Some fleets can tolerate risk of taking their trucks to the brink of breakdown, depending on the truck’s application. “If the truck build is not too complex, they might be able to afford to be a bit more risky because they can quickly find a replacement vehicle out of dealer stock or as a short-term rental to minimize downtime,” Samp said. “If it’s a very complex and unique build, where it’s hard to replace with a rental truck, or the fleet doesn’t have spare vehicles, then you would be in a situation where you might not want to replace the vehicle sooner to reduce downtime risk.”

When assessing risk tolerance, fleet managers should include cost of downtime in their analysis.

“Fleet managers need to know, what is the cost of downtime? Every business is different. If this is a truck that is used in the oil fields and it breaks down, it could cost the company hundreds or even thousands of dollars per hour in lost productivity, depending on the role of the truck,” said Reid of GE Capital Fleet Services.

If a truck stays in service too long, the impact of downtime could cripple a business. “Fleets get a truck to do a job, and if the trucks aren’t productive, that affects the entire organization. So the organization as a whole will react to having older trucks,” Reid said.
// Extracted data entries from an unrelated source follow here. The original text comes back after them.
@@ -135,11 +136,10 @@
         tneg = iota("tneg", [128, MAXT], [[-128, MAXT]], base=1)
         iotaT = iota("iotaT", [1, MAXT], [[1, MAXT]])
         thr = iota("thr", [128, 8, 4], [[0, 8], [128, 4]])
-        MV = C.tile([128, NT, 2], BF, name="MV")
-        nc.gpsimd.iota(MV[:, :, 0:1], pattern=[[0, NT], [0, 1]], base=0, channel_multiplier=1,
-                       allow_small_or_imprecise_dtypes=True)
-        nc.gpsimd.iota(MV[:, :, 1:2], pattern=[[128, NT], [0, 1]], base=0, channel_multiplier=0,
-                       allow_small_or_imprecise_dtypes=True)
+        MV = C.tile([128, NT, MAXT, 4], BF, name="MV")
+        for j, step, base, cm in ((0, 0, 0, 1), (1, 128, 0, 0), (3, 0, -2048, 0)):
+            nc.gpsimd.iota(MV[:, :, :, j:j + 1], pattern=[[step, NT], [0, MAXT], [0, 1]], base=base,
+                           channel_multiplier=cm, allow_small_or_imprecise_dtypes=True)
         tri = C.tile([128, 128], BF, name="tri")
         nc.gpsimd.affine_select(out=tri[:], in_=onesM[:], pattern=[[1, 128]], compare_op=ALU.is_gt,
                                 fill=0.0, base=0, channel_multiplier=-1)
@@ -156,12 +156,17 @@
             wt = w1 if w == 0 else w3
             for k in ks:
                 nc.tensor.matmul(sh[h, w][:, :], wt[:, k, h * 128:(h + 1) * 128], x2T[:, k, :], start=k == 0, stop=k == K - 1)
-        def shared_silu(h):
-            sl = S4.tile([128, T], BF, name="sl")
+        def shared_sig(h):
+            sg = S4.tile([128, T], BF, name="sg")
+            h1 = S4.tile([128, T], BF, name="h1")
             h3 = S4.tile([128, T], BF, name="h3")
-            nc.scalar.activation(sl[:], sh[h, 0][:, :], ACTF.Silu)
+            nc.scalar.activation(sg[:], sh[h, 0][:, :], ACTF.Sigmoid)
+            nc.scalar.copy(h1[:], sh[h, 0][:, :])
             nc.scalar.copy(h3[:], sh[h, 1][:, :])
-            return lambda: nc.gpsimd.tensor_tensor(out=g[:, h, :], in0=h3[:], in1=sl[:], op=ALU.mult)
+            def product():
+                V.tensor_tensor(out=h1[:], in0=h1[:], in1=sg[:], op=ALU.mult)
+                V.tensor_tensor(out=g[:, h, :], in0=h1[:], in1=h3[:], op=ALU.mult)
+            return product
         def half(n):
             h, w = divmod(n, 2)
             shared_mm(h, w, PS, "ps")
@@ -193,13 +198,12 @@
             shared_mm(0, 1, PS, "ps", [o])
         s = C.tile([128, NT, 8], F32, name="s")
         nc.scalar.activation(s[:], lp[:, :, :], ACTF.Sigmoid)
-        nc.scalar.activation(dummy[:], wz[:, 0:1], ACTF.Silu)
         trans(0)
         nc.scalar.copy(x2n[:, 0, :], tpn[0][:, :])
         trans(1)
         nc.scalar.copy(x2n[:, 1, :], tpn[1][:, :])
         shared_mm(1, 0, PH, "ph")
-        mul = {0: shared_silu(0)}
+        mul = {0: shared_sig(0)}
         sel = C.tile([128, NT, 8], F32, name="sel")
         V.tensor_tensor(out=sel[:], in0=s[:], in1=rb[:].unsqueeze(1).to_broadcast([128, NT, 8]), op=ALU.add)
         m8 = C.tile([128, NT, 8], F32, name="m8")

The key is to determine at which point the risk of unplanned vehicle maintenance outweighs the “reward” of lower capital expense. Or, as Brightwell of Wheels puts it: “Any time your total cost of operations starts to exceed the remarketing value to resell the truck, then it’s time to consider that the lifecycle might be over for that truck.”

According to Reid, “If you keep your vehicles too long, your company becomes more focused on solving maintenance issues while your drivers and operations spend less time with your customers.”